Le devoir de mémoire de Moscou, par Florin Aftalion Le figaro 15 juin 2005
L’Union européenne est en quête d’une politique étrangère. L’attitude à tenir face à Moscou divise ses membres. Les pays qui ont connu la domination soviétique voient dans la Russie une menace. D’où leur atlantisme. Faute de récupérer les territoires annexés par l’Union soviétique en 1939-1940, les pays Baltes, la Pologne voudraient que les héritiers de l’URSS reconnaissent ses torts. Ce serait un gage de leur sécurité. En participant à la célébration des exploits de l´Armée rouge, le président Chirac a semblé plaider l’oubli. Le devoir de mémoire que nous sommes si prompts à rappeler dans d’autres circonstances semble ne pas s’exercer à propos des crimes du communisme ?
Le 23 août 1939 était signé à Moscou par Molotov et Ribbentrop le pacte dit de non-agression germano-soviétique. Les communistes occidentaux, voyaient dans l’Union soviétique le principal rempart contre les forces fascistes, se réjouissaient. Les chancelleries occidentales furent prises par surprise, alors que Staline préparait son coup depuis longtemps. Il avait, six mois au préalable, limogé son ministre des Affaires étrangères Litvinov qui, en tant que juif, ne pouvait négocier avec les nazis. Des transfuges soviétiques en avaient annoncé l’imminence dans la presse sans malheureusement, être pris au sérieux.
Le pacte de non-agression germano-soviétique et le traité commercial qui l’accompagnait eurent des conséquences sérieuses sur le déroulement de la Seconde Guerre mondiale. La première fut, en assurant les Allemands qu’ils ne seraient pas attaqués à l’est, de leur permettre de jeter toutes leurs forces contre la France en mai 1940. Circonstance aggravante, les chars de la Wehrmacht roulèrent et les avions de la Luftwaffe volèrent avec du carburant fourni par l’URSS. Les communistes du monde entier se comportèrent alors comme des alliés fidèles d’Hitler. Tout changea en juin 1941 lorsqu’à la grande surprise de Staline les divisions allemandes envahirent l’Union soviétique. «Qu’avons-nous fait pour mériter d’être traités ainsi ?» se lamenta-t-il, n’ayant pas compris qu’Hitler.

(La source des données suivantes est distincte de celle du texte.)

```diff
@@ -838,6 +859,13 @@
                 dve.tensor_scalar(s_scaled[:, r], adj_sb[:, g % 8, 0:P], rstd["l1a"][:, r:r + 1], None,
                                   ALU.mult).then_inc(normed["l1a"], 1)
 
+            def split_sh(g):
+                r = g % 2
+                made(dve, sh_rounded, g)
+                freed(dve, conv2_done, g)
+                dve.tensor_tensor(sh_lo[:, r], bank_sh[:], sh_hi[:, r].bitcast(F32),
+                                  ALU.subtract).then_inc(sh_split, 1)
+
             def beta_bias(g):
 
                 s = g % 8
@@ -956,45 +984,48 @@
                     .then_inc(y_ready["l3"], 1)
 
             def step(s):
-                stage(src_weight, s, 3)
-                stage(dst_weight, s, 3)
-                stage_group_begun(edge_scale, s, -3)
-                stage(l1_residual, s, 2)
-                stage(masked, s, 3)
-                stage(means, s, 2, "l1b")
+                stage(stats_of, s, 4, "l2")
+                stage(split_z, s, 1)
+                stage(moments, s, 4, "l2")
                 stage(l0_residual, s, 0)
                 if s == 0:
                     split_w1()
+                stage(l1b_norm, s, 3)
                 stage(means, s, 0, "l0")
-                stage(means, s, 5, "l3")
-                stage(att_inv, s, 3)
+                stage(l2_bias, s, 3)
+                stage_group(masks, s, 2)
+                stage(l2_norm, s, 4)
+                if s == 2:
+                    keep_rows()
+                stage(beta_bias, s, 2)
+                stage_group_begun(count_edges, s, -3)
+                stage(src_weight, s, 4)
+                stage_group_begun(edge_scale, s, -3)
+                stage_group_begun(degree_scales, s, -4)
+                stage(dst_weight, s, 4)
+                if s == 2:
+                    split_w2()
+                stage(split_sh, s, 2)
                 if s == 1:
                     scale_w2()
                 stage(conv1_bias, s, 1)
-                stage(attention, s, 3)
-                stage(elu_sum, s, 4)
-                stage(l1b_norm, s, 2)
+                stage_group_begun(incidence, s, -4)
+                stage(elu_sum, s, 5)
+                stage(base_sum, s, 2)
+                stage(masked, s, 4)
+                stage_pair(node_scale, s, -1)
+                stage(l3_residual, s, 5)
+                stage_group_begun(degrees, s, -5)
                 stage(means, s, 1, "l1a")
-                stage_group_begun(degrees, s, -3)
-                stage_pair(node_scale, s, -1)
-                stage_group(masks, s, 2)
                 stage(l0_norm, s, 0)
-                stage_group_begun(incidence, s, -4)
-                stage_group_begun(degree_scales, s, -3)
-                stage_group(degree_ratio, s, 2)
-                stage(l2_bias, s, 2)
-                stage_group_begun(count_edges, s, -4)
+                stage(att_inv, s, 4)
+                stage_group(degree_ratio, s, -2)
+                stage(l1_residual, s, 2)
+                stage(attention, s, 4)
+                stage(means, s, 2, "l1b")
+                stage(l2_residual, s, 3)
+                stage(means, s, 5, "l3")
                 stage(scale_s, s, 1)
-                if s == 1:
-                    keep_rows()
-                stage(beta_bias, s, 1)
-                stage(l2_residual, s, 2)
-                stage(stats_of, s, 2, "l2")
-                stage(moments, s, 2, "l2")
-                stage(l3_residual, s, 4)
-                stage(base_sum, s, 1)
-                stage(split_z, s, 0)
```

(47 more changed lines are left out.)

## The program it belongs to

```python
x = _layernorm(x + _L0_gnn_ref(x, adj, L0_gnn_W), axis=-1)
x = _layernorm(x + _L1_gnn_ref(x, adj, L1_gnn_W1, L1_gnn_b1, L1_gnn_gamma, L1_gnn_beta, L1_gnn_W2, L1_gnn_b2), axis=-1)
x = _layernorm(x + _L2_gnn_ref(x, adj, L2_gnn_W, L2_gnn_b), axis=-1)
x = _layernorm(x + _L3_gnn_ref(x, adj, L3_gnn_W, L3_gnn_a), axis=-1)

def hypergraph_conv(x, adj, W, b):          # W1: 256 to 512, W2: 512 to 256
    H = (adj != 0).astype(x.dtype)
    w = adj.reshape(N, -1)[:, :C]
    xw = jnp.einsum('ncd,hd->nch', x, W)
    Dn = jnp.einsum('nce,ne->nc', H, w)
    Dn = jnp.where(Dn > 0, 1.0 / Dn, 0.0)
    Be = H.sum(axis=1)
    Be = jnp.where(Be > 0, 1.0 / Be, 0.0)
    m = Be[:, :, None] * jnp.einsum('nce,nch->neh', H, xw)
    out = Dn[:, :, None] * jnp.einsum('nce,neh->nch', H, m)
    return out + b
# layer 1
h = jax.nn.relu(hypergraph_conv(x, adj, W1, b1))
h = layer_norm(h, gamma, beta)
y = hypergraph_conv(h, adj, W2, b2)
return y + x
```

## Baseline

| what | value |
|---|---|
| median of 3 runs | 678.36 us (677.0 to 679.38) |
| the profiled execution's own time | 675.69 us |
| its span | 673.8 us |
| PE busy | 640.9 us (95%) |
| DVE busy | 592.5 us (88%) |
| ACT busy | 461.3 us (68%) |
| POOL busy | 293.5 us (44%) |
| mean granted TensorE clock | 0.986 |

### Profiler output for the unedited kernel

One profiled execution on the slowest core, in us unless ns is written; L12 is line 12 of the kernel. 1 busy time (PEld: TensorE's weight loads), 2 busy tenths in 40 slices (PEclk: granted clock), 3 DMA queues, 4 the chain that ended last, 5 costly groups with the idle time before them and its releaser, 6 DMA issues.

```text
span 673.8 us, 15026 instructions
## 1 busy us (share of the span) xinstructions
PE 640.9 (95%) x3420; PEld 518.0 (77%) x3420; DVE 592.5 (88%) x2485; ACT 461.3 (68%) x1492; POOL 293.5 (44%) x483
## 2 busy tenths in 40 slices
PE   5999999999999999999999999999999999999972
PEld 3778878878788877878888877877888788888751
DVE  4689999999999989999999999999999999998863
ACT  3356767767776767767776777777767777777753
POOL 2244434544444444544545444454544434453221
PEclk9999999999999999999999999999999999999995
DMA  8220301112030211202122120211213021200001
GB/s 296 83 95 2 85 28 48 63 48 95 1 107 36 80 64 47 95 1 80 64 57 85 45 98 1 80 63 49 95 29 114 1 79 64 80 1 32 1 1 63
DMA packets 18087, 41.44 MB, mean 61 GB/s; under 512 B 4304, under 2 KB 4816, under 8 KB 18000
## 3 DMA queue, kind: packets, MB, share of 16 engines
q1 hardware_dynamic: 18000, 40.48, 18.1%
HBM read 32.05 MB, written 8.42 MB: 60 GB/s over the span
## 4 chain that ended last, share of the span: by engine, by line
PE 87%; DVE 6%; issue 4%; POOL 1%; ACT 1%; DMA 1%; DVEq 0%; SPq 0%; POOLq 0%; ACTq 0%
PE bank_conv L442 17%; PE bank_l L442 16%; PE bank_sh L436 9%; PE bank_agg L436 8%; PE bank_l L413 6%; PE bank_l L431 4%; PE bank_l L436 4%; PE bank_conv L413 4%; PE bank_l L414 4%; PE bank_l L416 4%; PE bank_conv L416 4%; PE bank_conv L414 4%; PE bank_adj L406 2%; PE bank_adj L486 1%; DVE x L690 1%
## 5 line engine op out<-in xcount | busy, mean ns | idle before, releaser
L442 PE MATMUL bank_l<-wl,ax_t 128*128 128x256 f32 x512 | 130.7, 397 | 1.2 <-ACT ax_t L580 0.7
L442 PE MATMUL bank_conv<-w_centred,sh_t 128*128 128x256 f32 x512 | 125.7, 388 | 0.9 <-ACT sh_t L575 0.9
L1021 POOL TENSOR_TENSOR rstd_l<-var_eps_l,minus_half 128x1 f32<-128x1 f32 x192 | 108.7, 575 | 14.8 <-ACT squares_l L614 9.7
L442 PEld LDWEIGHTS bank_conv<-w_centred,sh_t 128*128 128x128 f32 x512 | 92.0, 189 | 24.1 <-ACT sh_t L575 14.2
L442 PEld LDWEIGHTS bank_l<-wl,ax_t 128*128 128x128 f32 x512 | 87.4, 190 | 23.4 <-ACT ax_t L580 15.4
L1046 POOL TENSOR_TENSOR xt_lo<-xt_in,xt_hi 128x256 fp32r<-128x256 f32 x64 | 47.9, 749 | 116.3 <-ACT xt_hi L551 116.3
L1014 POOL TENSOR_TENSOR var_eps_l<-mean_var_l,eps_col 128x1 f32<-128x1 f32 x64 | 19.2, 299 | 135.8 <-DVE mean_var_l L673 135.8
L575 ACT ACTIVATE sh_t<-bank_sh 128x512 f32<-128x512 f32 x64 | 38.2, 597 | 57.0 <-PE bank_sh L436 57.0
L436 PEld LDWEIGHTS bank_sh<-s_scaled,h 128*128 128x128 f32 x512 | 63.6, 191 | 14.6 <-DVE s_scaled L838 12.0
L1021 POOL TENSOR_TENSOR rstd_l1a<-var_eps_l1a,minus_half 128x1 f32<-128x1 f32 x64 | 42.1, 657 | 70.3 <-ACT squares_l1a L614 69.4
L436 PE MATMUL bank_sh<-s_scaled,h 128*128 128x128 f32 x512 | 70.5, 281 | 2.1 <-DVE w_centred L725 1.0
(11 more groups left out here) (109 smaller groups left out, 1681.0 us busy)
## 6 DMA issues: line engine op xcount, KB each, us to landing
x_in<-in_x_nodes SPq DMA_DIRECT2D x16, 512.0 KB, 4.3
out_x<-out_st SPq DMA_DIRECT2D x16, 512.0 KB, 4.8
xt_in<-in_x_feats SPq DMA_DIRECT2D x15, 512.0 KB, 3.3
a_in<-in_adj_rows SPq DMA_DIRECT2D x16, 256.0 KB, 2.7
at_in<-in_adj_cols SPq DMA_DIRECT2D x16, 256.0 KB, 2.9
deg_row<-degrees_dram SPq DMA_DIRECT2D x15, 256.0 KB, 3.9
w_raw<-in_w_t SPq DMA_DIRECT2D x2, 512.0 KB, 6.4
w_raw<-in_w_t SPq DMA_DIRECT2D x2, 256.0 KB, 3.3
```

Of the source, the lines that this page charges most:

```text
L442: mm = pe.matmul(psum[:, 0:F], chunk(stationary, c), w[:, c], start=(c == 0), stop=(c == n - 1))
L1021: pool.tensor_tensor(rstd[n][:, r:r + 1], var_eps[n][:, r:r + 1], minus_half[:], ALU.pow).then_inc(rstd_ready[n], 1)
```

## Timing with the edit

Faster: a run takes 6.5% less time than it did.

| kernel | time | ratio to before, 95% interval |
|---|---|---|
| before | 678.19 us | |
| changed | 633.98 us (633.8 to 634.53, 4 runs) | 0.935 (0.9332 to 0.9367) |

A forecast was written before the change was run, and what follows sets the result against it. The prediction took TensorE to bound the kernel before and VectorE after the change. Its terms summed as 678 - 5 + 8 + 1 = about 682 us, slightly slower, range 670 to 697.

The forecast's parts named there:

Qualifier l’accord entre Hitler et Staline de pacte de «non-agression» tient du langage orwellien. C’est, au contraire, d’un pacte d’agression envers des pays tiers dont il s’agit. Après qu’Hitler eut envahi la Pologne, Staline ordonna à ses armées de prendre part au dépeçage de ce malheureux pays. Dans la foulée, elles se jetèrent également sur les pays Baltes et sur la Bessarabie et attaquèrent la Finlande. La plupart des terres ainsi conquises par l’Armée rouge ne furent jamais restituées.
Les communistes se conduisirent dans les régions qu’ils occupèrent aussi bestialement que les nazis. A Katyn, ils exécutèrent d’une balle dans la nuque 15 000 officiers polonais prisonniers coupables d’être des opposants à un futur régime communiste. Sur la ligne de démarcation entre leurs armées et les troupes allemandes, ils mitraillèrent tous les réfugiés, des juifs surtout, qui tentaient de fuir les persécutions nazies.
Une fois agressée, l’Union soviétique se défendit vaillamment et réussit à repousser l’envahisseur jusqu’à Berlin. Elle le fit au prix de quelque huit millions de morts dans ses propres rangs. Ce chiffre monstrueux révèle la difficulté de la tâche mais aussi la cruauté et l’inhumanité des méthodes staliniennes. A l’arrière des lignes rouges circulaient des commandos spéciaux du NKVD (le précurseur du KGB) qui exécutaient systématiquement tout militaire soupçonné de faiblesse ou d’incompétence. Les Soviétiques durent aussi leur victoire à l’aide que leur prodigua Roosevelt. Ils reçurent ainsi 3 000 avions, 581 navires, 77 900 jeeps, 151 000 camions légers et plus de 200 000 camions militaires. Staline obtint également 1,5 million de kilomètres de câbles électriques, 35 000 stations radio, 380 000 téléphones de campagne et plusieurs usines clés en main. Le tout d’une valeur estimée à 9 milliards de dollars livré à Mourmansk. La dette engendrée par ces livraisons colossales ne fut jamais réglée.
La glorieuse Armée rouge, les dirigeants russes et les communistes ont donc pas mal d’excuses et de pardons à demander. Et un gros effort de mémoire à faire que l’Europe devrait l’exiger d’une seule voix.